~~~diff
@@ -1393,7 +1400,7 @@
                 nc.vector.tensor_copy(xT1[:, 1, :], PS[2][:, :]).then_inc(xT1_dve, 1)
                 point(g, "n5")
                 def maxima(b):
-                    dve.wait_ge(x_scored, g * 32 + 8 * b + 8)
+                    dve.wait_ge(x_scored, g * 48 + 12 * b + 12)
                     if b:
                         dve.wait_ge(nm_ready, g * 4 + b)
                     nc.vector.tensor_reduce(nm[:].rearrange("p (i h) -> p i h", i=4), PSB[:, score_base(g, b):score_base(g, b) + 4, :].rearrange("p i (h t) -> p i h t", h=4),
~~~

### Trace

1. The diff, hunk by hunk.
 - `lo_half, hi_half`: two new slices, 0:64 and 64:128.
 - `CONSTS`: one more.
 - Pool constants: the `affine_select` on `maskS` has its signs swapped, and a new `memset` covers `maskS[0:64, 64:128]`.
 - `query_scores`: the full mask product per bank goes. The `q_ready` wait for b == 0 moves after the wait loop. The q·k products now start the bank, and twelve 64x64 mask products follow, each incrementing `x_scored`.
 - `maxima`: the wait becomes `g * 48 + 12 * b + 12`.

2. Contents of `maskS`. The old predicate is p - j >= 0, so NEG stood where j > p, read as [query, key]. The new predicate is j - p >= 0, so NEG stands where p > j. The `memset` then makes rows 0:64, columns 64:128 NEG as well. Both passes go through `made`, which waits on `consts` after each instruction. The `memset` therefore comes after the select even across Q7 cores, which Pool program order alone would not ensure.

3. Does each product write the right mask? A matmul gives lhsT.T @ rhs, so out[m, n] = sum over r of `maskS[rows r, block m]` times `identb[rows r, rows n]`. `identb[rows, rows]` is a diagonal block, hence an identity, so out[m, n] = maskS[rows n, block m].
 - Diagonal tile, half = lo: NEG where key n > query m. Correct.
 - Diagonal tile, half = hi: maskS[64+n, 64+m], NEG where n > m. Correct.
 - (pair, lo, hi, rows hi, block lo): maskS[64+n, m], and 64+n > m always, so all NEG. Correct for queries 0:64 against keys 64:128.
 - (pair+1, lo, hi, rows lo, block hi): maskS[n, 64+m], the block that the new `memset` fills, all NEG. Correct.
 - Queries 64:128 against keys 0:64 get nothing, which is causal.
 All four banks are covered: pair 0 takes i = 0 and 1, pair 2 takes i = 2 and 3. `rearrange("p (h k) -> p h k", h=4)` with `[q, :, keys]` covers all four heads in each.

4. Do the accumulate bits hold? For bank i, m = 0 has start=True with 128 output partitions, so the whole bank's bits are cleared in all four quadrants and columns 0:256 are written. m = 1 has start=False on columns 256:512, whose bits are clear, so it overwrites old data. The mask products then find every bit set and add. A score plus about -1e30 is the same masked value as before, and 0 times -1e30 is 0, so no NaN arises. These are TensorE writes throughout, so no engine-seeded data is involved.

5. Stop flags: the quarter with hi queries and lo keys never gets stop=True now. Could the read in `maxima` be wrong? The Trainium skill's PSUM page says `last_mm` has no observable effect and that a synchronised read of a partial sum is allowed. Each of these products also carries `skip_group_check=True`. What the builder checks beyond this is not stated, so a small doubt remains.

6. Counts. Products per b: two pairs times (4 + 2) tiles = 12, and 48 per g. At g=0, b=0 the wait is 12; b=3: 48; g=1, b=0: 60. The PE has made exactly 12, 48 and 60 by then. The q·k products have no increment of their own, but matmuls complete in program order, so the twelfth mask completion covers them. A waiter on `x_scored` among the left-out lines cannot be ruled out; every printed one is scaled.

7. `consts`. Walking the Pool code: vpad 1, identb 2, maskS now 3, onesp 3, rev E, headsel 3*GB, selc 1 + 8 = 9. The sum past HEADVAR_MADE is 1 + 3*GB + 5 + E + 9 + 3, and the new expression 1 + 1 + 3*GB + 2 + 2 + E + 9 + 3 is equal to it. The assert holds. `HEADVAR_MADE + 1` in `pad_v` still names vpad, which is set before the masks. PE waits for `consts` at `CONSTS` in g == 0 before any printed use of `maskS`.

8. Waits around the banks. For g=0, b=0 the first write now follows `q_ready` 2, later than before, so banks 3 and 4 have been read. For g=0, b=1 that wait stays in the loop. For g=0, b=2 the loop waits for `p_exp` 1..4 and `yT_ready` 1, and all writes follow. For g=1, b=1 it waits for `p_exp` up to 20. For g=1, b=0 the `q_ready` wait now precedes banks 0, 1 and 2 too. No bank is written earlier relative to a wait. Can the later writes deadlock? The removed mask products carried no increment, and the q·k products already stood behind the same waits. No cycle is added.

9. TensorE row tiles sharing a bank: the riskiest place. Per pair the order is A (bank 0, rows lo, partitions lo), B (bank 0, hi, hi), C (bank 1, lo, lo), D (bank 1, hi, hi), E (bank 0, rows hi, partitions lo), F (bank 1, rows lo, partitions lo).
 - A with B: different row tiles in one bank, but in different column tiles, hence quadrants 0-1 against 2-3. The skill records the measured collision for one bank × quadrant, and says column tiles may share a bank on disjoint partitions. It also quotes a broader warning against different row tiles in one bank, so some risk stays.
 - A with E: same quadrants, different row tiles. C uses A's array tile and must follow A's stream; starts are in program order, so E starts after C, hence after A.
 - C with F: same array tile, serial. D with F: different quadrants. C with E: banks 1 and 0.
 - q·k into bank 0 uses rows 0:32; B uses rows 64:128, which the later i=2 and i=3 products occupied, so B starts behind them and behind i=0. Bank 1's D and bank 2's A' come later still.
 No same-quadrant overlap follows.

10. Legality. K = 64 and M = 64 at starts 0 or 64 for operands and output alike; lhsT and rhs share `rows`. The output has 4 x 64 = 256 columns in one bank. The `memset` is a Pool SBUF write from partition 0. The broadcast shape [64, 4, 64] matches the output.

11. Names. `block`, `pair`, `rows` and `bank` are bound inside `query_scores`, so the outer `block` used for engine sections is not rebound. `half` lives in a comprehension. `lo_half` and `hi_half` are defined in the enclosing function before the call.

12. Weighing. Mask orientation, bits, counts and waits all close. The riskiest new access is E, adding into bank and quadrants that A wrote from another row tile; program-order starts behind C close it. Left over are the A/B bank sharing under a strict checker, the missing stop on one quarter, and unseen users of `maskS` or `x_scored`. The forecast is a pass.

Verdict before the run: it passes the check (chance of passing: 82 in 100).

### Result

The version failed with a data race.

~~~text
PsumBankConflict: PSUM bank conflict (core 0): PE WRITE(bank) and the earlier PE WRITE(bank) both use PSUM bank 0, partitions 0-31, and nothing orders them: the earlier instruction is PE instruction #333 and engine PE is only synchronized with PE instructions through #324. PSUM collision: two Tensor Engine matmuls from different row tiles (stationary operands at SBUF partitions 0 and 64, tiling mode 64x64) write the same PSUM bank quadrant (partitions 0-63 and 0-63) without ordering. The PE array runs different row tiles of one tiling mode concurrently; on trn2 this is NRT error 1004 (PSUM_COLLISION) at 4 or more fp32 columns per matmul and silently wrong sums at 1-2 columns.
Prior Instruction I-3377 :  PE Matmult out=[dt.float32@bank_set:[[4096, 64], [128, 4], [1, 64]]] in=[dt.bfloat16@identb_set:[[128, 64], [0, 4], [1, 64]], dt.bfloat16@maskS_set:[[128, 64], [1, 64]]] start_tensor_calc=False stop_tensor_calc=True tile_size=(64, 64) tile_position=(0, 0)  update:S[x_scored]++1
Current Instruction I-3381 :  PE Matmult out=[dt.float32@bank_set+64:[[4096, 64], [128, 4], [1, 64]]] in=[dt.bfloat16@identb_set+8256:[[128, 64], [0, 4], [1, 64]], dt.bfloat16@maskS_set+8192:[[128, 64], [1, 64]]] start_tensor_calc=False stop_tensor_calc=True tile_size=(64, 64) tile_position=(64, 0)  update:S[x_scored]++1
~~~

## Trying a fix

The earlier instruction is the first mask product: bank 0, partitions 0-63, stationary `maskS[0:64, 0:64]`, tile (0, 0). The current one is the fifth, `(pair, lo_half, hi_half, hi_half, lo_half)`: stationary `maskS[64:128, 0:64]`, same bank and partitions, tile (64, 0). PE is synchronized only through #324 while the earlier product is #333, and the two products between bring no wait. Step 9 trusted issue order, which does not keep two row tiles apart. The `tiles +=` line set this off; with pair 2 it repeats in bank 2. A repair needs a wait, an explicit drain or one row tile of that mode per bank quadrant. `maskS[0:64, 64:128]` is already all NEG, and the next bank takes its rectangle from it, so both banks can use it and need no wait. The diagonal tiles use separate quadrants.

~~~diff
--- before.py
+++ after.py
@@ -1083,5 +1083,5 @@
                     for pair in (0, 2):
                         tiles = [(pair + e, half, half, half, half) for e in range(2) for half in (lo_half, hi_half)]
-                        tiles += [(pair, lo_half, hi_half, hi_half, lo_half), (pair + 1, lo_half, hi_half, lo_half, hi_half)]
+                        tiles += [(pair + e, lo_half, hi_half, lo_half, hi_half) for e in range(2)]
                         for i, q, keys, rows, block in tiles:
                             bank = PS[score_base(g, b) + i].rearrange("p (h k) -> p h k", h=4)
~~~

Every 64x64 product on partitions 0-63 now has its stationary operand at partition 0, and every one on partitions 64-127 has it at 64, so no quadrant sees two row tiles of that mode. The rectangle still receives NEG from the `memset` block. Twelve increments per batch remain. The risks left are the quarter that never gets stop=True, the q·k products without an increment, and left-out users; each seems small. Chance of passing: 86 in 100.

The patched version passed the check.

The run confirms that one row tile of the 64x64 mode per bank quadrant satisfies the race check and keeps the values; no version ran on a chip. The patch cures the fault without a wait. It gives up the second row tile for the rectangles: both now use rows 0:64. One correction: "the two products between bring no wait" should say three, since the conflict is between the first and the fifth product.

§ §

Lines with the word "different" in them should be copied from the preceding records.

 - A with B: different row tiles in one bank, but in different column tiles, hence quadrants 0-1 against 2-3. The skill records the measured collision for one bank × quadrant, and says column tiles may share a bank on disjoint partitions. It also quotes a broader warning against different row tiles in one bank, so some risk stays.
 - A with E: same quadrants, different row tiles. C uses A's array tile and must follow A's stream; starts are in program order, so E starts after C, hence after A.
 - C with F: same array tile, serial. D with F: different quadrants. C with E: banks 1 and 0.
PsumBankConflict: PSUM bank conflict (core 0): PE WRITE(bank) and the earlier PE WRITE(bank) both use PSUM bank 0, partitions 0-31, and nothing orders them: the earlier instruction is PE instruction #333 and engine PE is only synchronized with PE instructions through #324. PSUM collision: two Tensor Engine matmuls from different row tiles (stationary operands at SBUF partitions 0 and 64, tiling mode 64x64) write the same PSUM bank quadrant (partitions 0-63 and 0-63) without ordering. The PE array runs different row tiles of one tiling mode concurrently; on trn2 this is NRT error 1004 (PSUM_COLLISION) at 4 or more fp32 columns per matmul and silently wrong sums at 1-2 columns.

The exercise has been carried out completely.